Il la fixait en silence. Elle décida qu’elle en avait assez vu et tourna la tête. Quelques minutes passèrent. Le raton laveur fît une nouvelle tentative, mais fut figé dans son élan par les premières paroles de l’Indien :

— Tu es un chaman ?

— Oui, répondit-elle, surprise de sa propre sincérité.

Quelques minutes passèrent.

— Est-il vrai que tu es Loup ?

— Tu veux dire… est-ce que Loup est mon totem ?

Il approuva silencieusement. Très bien. Ils pouvaient être deux à jouer aux réponses laconiques :

— Oui.

Fantôme grogna et se leva.

— La route est longue jusqu’au Mont Rainier. Sam a dit que nous devions voyager de nuit. Il faut partir.

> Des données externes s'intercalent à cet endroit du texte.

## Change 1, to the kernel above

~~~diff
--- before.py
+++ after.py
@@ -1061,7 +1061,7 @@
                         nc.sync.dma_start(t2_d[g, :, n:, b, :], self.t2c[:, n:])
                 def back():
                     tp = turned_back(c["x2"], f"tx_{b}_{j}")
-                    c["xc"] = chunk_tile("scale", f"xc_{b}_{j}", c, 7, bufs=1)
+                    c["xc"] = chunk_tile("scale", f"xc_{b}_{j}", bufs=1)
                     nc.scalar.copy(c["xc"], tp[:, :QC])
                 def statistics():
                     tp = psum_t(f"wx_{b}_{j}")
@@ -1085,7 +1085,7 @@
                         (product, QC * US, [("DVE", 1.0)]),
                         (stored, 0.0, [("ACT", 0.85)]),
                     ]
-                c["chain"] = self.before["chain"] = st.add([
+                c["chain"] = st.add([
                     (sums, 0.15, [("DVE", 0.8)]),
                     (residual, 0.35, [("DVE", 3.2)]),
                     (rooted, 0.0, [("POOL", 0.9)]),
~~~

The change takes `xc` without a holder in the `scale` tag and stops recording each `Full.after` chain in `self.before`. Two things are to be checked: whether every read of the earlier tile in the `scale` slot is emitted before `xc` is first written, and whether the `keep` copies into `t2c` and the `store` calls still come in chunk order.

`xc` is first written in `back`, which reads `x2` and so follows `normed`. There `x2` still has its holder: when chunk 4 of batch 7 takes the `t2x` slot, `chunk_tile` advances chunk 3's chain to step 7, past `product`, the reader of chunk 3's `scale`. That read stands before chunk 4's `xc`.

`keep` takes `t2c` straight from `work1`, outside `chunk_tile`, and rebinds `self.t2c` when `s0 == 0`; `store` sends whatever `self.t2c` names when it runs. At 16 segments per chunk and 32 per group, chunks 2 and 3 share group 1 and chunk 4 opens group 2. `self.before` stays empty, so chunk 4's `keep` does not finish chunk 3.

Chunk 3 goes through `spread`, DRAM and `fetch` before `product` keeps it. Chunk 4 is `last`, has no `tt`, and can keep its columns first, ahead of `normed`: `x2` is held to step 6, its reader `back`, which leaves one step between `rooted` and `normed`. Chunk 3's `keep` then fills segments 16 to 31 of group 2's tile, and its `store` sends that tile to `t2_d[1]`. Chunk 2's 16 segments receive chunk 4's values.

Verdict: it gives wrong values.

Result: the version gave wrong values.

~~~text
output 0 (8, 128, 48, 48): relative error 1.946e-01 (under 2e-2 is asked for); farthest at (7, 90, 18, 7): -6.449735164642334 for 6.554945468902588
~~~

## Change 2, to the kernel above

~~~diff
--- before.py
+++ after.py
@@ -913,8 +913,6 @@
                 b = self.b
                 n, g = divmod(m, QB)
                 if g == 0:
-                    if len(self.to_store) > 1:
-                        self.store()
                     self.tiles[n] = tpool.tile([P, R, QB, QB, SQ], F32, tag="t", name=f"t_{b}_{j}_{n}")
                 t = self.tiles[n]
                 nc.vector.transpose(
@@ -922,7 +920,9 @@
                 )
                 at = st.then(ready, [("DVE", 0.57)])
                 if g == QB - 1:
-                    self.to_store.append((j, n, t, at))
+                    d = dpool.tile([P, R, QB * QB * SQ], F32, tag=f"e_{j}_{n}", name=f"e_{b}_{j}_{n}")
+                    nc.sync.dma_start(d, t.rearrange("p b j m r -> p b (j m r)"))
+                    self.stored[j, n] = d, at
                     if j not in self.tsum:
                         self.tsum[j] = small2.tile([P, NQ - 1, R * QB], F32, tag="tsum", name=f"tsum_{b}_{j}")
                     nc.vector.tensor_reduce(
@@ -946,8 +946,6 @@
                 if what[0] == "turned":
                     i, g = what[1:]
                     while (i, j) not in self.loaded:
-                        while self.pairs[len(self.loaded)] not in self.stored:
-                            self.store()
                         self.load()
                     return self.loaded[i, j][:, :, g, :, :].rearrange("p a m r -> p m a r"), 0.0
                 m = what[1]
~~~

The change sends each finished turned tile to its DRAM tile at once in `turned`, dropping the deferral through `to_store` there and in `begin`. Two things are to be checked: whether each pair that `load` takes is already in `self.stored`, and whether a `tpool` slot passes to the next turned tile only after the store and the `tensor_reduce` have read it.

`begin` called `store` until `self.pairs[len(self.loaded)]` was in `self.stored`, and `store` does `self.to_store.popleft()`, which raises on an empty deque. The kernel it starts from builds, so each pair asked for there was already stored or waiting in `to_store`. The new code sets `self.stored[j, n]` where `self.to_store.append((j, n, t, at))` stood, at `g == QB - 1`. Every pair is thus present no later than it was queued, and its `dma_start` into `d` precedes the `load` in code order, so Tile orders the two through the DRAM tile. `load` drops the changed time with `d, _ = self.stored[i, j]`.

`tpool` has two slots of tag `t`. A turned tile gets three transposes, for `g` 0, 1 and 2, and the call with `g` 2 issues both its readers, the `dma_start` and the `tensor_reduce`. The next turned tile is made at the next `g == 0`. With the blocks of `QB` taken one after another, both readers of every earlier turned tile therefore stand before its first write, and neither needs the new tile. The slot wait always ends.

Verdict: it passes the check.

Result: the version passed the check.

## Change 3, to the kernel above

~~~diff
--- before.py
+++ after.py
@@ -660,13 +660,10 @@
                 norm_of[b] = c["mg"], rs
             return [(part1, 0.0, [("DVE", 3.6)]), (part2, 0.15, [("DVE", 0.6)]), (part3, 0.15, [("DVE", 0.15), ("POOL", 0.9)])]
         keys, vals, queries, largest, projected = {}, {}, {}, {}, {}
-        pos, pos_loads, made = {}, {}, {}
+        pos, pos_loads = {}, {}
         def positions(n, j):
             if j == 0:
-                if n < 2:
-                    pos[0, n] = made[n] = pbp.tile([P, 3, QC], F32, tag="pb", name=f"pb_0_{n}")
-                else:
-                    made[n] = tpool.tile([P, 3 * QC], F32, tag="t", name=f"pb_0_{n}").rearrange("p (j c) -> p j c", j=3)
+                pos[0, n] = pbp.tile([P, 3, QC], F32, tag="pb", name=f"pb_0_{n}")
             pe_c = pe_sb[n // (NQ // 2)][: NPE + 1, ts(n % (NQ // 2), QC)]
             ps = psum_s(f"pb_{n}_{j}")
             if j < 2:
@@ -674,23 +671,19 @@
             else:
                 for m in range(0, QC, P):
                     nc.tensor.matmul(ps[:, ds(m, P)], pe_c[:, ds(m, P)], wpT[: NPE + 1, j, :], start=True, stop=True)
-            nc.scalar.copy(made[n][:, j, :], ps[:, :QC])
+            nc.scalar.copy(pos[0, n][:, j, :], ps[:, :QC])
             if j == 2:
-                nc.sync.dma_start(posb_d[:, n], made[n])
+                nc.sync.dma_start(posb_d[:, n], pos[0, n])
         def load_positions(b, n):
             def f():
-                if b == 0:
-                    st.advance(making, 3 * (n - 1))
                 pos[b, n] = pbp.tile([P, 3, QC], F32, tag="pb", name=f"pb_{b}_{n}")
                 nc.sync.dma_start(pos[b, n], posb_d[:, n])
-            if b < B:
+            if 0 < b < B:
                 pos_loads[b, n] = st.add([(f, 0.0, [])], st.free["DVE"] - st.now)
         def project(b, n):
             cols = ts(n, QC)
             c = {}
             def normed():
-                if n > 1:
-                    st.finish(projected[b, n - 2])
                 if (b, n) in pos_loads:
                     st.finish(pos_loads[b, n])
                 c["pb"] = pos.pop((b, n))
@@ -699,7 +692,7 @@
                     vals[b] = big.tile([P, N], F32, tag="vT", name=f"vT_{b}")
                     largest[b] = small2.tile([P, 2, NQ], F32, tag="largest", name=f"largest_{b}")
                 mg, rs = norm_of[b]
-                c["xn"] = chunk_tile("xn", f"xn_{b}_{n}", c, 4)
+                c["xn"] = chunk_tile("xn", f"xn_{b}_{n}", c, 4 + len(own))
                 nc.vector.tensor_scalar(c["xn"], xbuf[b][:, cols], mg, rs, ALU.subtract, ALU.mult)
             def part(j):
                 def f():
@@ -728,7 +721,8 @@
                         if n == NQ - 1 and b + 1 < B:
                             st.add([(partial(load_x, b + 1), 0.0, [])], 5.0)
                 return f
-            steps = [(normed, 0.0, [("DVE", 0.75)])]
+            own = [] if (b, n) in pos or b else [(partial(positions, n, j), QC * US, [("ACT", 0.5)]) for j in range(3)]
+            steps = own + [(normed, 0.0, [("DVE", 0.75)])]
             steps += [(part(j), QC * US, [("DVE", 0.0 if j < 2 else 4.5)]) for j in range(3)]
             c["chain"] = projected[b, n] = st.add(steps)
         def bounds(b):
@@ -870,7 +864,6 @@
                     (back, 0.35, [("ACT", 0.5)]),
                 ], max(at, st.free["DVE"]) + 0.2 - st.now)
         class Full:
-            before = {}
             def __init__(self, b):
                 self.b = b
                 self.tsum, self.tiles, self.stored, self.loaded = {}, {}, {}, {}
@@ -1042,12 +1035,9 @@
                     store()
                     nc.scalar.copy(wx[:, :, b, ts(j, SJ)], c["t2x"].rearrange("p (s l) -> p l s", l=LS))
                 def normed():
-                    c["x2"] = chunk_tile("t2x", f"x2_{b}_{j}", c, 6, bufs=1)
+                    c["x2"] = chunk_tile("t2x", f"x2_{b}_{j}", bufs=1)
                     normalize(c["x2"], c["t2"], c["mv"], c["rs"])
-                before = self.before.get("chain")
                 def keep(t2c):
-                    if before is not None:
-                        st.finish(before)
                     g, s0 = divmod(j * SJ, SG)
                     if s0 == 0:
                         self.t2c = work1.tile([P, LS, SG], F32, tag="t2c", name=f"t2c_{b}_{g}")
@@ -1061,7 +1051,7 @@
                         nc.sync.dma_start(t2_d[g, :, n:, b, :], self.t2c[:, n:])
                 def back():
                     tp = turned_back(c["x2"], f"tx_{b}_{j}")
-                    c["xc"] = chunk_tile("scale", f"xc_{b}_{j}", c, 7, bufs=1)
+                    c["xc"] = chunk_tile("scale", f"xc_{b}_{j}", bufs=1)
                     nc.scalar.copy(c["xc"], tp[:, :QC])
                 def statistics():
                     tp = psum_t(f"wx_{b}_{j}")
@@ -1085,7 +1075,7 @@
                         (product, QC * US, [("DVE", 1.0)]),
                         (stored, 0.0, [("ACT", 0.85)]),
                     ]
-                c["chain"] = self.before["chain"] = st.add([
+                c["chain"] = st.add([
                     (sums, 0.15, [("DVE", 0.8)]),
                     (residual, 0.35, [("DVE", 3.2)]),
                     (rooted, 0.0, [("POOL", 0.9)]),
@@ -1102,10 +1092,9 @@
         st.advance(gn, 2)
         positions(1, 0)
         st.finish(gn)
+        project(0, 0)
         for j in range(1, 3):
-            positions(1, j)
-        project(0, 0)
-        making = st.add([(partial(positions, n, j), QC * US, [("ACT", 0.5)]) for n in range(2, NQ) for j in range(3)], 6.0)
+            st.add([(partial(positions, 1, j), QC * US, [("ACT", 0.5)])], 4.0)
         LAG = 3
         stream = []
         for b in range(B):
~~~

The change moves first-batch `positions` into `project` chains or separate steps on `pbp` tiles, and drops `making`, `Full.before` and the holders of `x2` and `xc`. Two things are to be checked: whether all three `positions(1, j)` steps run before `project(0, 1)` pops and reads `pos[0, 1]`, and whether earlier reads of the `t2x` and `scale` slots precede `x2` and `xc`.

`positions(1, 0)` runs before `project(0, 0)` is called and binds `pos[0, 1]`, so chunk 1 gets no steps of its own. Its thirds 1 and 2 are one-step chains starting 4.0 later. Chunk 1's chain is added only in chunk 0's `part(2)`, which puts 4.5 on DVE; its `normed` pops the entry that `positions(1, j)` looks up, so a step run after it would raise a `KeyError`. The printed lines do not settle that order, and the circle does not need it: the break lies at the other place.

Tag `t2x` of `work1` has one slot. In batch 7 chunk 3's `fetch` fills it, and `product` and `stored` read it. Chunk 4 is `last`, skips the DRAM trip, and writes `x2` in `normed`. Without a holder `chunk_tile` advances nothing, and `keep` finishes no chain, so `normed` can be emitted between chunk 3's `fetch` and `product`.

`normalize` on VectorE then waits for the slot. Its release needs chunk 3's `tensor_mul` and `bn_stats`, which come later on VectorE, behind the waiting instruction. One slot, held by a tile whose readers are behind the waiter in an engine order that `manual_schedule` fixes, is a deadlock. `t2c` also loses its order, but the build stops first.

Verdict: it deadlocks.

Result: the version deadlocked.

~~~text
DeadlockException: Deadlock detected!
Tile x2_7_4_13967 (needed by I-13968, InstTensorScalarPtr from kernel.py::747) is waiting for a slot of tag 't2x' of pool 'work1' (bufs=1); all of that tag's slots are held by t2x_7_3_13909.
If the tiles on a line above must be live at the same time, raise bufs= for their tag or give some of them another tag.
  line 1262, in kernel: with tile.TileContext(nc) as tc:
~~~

— Quoi ? Pas de véhicule ?

— On se ferait repérer.

— Ah oui ? Et cet avion, il était discret, peut-être ?

— Facile de disparaître d’un écran radar. Il suffit de connaître le contrôleur aérien à corrompre.

— Et le bruit ?

— Quand les gens entendent un avion la nuit, ils n’y font pas attention. Il est dans le ciel, loin de leurs problèmes. Une voiture ou une moto sont plus proches d’eux. Ils les remarquent. Et je ne me risquerais pas à conduire dans la forêt, même en plein jour.

— Alors, nous marchons.

— Nous courons, si tu peux.

Elle lui sourit, prenant soin de ne pas montrer ses crocs.

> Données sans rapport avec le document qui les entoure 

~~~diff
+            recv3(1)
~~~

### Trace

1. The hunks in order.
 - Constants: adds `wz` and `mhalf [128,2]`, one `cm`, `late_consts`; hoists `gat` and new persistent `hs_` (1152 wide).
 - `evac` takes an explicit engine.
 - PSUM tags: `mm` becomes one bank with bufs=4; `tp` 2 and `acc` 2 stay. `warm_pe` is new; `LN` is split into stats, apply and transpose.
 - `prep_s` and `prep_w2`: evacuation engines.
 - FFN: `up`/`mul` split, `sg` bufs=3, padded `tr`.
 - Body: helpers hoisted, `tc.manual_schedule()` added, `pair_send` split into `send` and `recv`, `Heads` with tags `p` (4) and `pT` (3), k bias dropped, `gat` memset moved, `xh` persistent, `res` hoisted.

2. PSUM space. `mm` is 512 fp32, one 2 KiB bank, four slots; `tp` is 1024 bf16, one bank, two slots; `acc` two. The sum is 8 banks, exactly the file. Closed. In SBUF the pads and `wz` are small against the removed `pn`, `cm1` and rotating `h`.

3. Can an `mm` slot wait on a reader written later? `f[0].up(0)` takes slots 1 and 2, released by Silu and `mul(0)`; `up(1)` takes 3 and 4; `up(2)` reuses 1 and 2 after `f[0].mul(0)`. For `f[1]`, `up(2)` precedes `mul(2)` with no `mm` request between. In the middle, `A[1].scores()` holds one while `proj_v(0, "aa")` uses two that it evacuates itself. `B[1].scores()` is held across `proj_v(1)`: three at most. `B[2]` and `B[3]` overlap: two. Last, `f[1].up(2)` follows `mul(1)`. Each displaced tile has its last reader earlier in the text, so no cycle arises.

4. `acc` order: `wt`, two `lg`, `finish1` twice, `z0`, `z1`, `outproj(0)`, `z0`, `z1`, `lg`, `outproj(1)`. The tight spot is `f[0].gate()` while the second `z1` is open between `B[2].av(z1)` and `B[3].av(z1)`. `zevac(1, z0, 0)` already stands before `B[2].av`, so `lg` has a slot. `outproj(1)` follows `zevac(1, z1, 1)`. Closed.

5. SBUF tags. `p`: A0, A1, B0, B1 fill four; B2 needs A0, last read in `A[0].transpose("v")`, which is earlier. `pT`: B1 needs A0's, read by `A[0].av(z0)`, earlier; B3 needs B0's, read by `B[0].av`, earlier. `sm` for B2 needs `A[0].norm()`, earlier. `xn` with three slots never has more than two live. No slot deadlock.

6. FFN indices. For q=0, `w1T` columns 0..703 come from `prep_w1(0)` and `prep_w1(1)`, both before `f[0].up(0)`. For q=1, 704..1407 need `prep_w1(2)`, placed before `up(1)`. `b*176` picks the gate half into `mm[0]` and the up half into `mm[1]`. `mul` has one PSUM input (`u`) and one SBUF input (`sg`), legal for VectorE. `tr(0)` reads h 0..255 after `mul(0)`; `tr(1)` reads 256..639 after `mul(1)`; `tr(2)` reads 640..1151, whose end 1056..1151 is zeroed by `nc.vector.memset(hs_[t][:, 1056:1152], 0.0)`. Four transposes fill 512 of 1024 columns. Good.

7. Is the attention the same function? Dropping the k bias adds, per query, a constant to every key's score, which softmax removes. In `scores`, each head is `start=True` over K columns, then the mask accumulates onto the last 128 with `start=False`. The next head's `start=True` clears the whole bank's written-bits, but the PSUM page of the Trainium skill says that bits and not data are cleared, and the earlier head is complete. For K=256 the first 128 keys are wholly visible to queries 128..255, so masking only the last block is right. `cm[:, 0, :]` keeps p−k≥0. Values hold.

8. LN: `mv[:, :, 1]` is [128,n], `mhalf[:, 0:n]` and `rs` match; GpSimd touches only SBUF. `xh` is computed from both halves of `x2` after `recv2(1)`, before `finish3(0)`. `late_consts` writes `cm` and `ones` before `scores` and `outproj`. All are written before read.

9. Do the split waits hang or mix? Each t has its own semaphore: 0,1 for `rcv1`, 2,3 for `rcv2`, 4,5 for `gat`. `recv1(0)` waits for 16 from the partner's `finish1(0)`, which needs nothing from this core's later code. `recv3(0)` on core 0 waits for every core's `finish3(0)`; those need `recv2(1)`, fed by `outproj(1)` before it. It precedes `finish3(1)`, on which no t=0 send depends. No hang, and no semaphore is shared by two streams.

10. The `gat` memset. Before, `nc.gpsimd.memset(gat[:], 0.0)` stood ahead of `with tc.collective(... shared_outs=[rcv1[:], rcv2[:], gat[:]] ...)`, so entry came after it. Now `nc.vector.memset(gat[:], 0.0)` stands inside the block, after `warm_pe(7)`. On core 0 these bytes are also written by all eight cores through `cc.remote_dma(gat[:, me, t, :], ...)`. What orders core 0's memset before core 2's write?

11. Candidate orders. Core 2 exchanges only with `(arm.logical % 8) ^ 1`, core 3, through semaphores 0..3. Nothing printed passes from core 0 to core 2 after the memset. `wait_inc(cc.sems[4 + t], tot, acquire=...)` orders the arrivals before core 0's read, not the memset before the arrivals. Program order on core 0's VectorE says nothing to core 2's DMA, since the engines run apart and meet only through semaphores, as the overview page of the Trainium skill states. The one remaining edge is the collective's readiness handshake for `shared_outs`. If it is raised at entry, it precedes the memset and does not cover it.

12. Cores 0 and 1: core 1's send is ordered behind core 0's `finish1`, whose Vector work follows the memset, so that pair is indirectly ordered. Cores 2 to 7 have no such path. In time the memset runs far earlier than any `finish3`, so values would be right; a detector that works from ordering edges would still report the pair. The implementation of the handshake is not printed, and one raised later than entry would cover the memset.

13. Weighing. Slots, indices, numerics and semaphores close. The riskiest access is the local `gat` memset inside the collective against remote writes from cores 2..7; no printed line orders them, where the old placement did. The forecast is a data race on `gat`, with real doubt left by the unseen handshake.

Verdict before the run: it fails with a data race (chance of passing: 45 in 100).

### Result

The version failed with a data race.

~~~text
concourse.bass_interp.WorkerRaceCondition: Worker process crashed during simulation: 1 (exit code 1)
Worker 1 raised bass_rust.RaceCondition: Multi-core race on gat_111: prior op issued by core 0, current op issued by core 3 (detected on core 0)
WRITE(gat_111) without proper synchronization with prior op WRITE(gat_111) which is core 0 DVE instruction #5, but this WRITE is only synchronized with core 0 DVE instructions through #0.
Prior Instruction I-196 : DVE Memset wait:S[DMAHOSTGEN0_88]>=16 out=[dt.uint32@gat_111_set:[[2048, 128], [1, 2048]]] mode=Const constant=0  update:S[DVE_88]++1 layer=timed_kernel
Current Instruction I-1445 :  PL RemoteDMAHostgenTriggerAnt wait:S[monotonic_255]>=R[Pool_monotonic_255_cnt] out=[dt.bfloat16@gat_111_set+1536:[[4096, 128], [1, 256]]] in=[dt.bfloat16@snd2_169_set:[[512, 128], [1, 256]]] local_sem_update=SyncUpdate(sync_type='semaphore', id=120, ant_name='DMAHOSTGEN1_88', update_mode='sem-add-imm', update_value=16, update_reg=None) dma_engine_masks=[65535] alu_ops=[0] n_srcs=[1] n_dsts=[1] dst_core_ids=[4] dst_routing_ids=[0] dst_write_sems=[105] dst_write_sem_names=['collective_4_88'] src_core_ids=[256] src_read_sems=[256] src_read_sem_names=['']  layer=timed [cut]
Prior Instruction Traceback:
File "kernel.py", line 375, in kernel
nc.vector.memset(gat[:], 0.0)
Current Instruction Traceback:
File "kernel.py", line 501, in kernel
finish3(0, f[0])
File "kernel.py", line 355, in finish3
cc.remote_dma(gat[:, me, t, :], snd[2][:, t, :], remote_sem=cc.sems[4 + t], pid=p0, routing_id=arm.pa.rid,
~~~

— Essaye et fais de ton mieux. Tu es supposé savoir où nous allons.

Elle partit, fonçant à un rythme qui aurait fatigué n’importe quel humain. Mais le samouraï se maintenait à son niveau. Il se déplaçait avec précision, ses muscles puissants jouant comme une machine bien huilée sous sa peau bronzée. A la manière dont il évitait les branches et les buissons, Janice comprit qu’il voyait aussi bien qu’elle dans l’obscurité. Au bout d’un moment, elle ralentit. La faim l’avait affaiblie. Elle préférait conserver ses forces.

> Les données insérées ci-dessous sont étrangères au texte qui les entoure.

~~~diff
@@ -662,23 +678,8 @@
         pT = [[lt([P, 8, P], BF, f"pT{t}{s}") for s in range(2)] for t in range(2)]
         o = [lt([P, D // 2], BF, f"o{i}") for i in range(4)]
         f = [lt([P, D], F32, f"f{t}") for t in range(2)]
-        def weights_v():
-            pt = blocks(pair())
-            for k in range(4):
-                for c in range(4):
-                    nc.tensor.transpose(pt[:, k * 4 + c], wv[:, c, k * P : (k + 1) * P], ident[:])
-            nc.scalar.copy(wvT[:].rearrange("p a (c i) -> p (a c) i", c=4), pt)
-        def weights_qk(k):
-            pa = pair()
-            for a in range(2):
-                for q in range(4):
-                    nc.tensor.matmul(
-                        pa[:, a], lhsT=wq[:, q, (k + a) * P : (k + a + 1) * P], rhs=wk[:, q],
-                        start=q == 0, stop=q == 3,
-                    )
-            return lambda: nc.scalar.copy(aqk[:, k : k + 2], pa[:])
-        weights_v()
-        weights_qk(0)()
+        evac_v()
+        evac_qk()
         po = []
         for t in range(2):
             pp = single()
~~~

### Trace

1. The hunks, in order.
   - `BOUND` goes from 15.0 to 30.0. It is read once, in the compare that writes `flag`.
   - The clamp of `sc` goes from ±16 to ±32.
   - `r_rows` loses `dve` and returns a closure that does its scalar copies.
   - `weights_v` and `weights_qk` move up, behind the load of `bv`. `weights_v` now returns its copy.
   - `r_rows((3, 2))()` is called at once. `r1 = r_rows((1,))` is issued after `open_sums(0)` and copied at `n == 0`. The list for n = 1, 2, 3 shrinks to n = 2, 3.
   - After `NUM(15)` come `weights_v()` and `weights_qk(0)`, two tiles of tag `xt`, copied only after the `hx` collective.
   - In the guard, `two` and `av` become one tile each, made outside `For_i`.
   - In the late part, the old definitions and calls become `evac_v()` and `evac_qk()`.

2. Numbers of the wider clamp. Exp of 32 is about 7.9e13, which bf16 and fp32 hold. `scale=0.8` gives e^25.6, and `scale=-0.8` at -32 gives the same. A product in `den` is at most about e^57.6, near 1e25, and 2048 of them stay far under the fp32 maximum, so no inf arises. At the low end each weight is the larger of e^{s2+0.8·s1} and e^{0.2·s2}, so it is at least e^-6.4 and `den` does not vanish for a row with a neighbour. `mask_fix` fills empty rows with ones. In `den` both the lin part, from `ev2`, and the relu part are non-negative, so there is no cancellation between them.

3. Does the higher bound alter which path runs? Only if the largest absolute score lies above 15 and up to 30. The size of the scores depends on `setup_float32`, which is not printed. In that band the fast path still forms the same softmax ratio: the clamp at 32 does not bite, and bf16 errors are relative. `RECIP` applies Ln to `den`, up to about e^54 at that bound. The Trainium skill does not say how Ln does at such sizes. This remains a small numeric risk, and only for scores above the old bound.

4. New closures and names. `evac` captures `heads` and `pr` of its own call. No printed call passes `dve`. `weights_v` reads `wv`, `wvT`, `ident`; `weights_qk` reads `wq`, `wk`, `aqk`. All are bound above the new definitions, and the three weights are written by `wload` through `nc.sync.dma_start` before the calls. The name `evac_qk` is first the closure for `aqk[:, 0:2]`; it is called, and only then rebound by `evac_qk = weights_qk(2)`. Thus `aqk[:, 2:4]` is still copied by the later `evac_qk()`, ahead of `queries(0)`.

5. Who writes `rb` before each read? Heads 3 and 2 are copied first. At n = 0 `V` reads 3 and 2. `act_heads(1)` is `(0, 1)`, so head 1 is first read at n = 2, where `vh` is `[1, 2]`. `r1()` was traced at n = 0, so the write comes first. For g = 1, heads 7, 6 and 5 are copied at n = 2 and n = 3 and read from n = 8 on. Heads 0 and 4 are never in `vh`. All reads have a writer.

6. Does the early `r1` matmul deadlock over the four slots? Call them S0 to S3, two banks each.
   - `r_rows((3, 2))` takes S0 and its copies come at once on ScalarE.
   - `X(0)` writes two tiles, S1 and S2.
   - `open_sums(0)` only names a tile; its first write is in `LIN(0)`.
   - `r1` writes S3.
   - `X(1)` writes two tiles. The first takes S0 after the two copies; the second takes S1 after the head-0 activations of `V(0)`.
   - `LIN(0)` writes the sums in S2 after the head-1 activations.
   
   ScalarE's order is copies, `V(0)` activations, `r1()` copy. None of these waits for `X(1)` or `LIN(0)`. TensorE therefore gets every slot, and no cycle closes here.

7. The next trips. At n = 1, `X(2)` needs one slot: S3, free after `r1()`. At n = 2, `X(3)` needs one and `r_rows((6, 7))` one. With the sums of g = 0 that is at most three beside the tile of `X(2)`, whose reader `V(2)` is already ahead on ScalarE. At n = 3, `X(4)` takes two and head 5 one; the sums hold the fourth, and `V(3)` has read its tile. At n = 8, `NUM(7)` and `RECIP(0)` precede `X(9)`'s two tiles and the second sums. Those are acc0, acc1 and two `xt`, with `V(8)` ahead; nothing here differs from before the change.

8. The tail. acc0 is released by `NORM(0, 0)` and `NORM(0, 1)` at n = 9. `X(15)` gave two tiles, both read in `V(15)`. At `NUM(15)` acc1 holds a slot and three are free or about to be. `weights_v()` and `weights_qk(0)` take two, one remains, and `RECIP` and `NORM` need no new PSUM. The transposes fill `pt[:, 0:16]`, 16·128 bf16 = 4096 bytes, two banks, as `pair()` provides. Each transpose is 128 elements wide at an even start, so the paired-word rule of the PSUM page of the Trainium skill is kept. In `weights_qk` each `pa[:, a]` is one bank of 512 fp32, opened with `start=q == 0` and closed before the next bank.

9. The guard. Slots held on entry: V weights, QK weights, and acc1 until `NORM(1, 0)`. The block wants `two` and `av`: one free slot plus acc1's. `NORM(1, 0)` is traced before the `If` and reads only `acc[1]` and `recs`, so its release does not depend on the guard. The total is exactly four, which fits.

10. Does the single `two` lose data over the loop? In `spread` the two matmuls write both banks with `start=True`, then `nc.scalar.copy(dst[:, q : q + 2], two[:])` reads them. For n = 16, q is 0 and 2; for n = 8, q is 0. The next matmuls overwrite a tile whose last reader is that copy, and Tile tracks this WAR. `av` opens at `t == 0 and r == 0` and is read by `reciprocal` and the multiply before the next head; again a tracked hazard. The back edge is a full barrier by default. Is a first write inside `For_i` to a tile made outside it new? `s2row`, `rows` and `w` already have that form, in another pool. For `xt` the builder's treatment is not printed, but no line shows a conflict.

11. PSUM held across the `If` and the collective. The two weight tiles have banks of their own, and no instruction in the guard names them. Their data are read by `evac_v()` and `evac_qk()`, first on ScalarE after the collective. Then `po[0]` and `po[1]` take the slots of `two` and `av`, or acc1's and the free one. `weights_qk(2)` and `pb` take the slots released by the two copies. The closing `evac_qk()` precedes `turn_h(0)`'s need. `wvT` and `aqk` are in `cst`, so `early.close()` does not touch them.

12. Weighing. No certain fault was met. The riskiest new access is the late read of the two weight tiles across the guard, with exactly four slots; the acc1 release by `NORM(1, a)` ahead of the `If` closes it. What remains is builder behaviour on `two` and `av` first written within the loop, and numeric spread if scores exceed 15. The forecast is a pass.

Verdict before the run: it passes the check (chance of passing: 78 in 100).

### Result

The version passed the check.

Après une heure, ils croisèrent un daim. C’était un jeune, les bois encore couverts de velours. Il s’enfuit, mais Janice se lança à sa poursuite, ne lui laissant aucune chance. Avec un hurlement, elle se jeta sur lui et le fit tomber sous son poids. D’une claque, elle lui brisa une patte avant. Le daim brama de terreur. Gardant sa prise, elle le plaqua au sol. D’un coup sec elle déchira chair et os, arrachant la jambe. ’ Le fumet du sang chaud remplit ses narines, suivi de l’odeur de la viande fraîche. Elle plongea les dents dans la chair sanguinolente. Il y avait plus épicé, mais c’était de la viande. Elle arracha encore un morceau, mordit, dévora.

Le daim se débattait, essayant de se remettre debout, alors qu’il se vidait de son sang. N’avait-il pas compris que tout était fini pour lui ?

Elle leva les yeux de son repas. Fantôme l’avait rattrapée et l’observait en silence.

— Ne t’inquiète pas. C’est juste un daim.

Il ne répondit rien.

C’était encore pire. Prise d’une soudaine impulsion, elle jeta la cuisse, se redressa et s’éloigna. Elle s’immobilisa près d’un arbre, en proie à un étrange sentiment. La faim la tenaillait, réveillée par ce bref festin. Son estomac se contractait douloureusement. Elle ne pensait qu’aux muscles de Fantôme qui dansaient quand il courait. Comme le daim.